Задумывая, очевидно, въ это же время новый рядъ очерковъ, Успенскій сообщаетъ В. М. Соболевскому, что ихъ будетъ три. Первый займется вопросомъ «что будетъ?» («не „что дѣлать?“ не „какъ жить на свѣтѣ?“ — этому ужъ не время», — прибавляетъ Успенскій въ скобкахъ). "Второй будетъ называться «что будетъ съ фабрикой?» Третій — «что будетъ съ бабой?» Во второмъ «будутъ собраны всѣ обѣщанія „марксистовъ“ о тѣхъ превосходнѣйшихъ временахъ, до которыхъ должна дожить фабрика». Въ третьемъ будутъ представлены доказательства, что баба есть человѣкъ, который «никоимъ образомъ не пропадетъ безъ мужика и все сдѣлаетъ и просуществуетъ на бѣломъ свѣтѣ одна и съ дѣтьми. Какъ и почему капитализмъ долженъ ее (пока!) въ порошокъ растерѣть?»

«Я право усталъ. Но не въ этой устали дѣло (курсивъ вездѣ Успенскаго): дѣло въ томъ, что я теперь поглощенъ хорошею мыслью, которая во мнѣ хорошо сложилась, подобрала и вобрала въ себя множество явленій, которыя сразу выяснились, улеглись въ порядкѣ. Подобно Власти земли, то есть условій трудовой народной жизни, ея зла и благообразія, мнѣ теперь хочется до страсти писать рядъ очерковъ „Власть капитала“. Два фельетона, которые вы напечатали, это только образчикъ того, что меня теперь занимаетъ. Такъ вотъ мнѣ и не хочется теперь мучить свою голову, отрываясь отъ этой любимой мысли для нелюбимыхъ, для работы изъ-за нужды… Если „Власть капитала“ — названіе неподходящее, то я назову Очерки вліяній капитала. Вліянія эти опредѣленны, неотразимы, ощущаются въ жизни неминуемыми явленіями. Теперь эти явленія изображаютъ цифрами, — у меня же будутъ цифры и дроби превращены въ людей… Увѣренъ, что ужасность ихъ (этихъ явленій) будетъ понята читателями, когда статистическія дроби придутъ къ нимъ въ видѣ людей, — изуродованныхъ и искалѣченныхъ».

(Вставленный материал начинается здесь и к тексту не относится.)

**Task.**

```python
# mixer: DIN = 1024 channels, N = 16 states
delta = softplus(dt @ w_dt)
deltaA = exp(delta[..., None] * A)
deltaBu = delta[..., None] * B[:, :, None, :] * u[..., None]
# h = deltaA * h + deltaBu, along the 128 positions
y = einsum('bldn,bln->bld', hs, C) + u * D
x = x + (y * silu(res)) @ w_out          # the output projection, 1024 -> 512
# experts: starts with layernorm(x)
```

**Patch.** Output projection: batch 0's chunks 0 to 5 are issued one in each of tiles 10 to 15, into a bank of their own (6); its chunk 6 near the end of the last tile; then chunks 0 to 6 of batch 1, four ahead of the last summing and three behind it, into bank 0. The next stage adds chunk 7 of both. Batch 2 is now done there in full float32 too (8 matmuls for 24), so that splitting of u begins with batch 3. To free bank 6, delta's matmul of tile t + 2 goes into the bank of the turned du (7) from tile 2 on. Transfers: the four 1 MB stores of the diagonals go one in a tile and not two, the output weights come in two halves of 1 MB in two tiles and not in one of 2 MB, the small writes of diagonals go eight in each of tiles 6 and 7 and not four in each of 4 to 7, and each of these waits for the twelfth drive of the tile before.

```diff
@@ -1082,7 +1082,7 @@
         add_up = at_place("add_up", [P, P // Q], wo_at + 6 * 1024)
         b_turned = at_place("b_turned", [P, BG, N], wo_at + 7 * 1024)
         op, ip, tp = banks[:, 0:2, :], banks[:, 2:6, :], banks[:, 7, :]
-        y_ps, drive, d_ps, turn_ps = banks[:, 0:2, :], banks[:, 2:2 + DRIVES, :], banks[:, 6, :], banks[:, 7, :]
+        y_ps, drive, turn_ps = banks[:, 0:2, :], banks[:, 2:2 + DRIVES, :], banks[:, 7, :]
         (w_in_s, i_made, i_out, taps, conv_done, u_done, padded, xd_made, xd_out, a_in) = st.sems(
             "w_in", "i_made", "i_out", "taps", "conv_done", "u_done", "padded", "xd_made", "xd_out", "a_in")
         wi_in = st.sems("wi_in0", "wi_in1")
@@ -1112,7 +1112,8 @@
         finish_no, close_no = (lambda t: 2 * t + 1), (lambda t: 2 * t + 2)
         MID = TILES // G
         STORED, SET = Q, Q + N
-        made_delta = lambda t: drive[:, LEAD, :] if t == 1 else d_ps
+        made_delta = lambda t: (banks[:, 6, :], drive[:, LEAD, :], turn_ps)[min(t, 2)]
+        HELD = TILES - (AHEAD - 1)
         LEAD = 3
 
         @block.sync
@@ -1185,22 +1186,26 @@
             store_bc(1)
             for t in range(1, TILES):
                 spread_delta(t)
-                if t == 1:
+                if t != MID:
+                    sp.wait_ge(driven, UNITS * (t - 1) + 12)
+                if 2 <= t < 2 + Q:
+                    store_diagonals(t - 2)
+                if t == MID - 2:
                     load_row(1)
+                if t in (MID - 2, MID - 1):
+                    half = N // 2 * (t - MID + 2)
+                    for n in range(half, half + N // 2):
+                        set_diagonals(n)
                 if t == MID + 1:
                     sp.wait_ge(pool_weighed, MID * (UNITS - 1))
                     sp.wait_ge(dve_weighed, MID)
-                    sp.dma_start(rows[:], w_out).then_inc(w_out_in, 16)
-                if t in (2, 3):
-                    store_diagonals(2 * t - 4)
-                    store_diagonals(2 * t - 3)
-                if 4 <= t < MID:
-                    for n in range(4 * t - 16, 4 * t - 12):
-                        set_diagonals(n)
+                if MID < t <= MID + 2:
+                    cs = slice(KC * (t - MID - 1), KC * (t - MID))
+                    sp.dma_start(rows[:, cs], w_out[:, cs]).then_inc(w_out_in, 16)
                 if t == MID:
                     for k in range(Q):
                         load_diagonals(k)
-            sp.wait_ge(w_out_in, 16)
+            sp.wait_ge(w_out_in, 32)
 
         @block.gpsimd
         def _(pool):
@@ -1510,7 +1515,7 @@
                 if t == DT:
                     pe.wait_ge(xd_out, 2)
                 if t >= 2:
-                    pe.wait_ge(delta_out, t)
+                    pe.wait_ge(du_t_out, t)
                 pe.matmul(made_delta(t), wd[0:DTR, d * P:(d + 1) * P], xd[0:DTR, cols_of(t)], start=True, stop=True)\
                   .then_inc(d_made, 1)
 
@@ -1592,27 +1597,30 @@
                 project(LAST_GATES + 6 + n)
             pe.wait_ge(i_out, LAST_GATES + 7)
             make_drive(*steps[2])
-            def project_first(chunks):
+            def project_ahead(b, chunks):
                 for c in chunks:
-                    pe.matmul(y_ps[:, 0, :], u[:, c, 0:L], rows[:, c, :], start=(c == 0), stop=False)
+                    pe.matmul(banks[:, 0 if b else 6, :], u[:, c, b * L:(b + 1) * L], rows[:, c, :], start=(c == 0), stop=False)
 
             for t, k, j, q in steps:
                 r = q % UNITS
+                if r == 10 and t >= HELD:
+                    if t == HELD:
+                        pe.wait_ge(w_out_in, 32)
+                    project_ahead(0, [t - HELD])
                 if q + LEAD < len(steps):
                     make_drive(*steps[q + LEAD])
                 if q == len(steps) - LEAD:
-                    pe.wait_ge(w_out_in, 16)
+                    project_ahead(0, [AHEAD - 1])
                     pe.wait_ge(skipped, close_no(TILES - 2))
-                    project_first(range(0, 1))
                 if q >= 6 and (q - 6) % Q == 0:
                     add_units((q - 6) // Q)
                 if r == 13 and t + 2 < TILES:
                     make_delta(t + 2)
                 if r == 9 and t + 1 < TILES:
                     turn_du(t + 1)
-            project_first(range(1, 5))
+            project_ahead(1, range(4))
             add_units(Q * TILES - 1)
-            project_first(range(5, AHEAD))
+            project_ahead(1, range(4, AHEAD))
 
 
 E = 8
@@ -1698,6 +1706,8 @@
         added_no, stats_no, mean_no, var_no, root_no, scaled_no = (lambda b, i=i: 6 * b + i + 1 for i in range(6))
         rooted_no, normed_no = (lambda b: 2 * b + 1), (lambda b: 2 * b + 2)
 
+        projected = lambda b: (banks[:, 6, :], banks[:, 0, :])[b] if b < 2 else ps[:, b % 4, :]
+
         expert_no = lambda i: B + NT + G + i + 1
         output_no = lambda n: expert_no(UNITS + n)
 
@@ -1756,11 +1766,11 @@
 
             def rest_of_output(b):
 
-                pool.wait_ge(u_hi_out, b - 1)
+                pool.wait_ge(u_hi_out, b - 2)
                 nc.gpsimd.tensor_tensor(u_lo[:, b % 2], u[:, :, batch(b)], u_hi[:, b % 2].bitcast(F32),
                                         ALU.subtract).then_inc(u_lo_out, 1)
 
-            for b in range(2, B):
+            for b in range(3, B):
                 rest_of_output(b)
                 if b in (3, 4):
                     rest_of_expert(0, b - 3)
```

Планъ этотъ остался невыполненнымъ, Успенскій только приступилъ къ нему («Живыя цифры»). Это съ нимъ не разъ случалось, не только въ послѣднее время, когда усталость все больше и больше одолѣвала его, а и гораздо раньше, въ молодую пору пробужденія, а затѣмъ и расцвѣта его таланта. Въ предисловіяхъ къ первому и второму томамъ его сочиненій перваго изданія и къ первому тому Павленковскаго изданія онъ самъ отчасти разсказалъ, какъ и почему это случалось. Всегда, такъ или иначе, дѣло было въ разладѣ между категорическимъ императивомъ надо и либо его собственною неуравновѣшенностью, либо разными внѣшними обстоятельствами, обрывавшимися «ахинеей» и «чепухой». Между прочимъ, его въ половинѣ семидесятыхъ годовъ очень занимала мысль о романѣ или повѣсти, которую онъ уже вринялся было писать, которой и заглавіе было придумано («Удалой добрый молодецъ»), но которой онъ такъ и не написалъ…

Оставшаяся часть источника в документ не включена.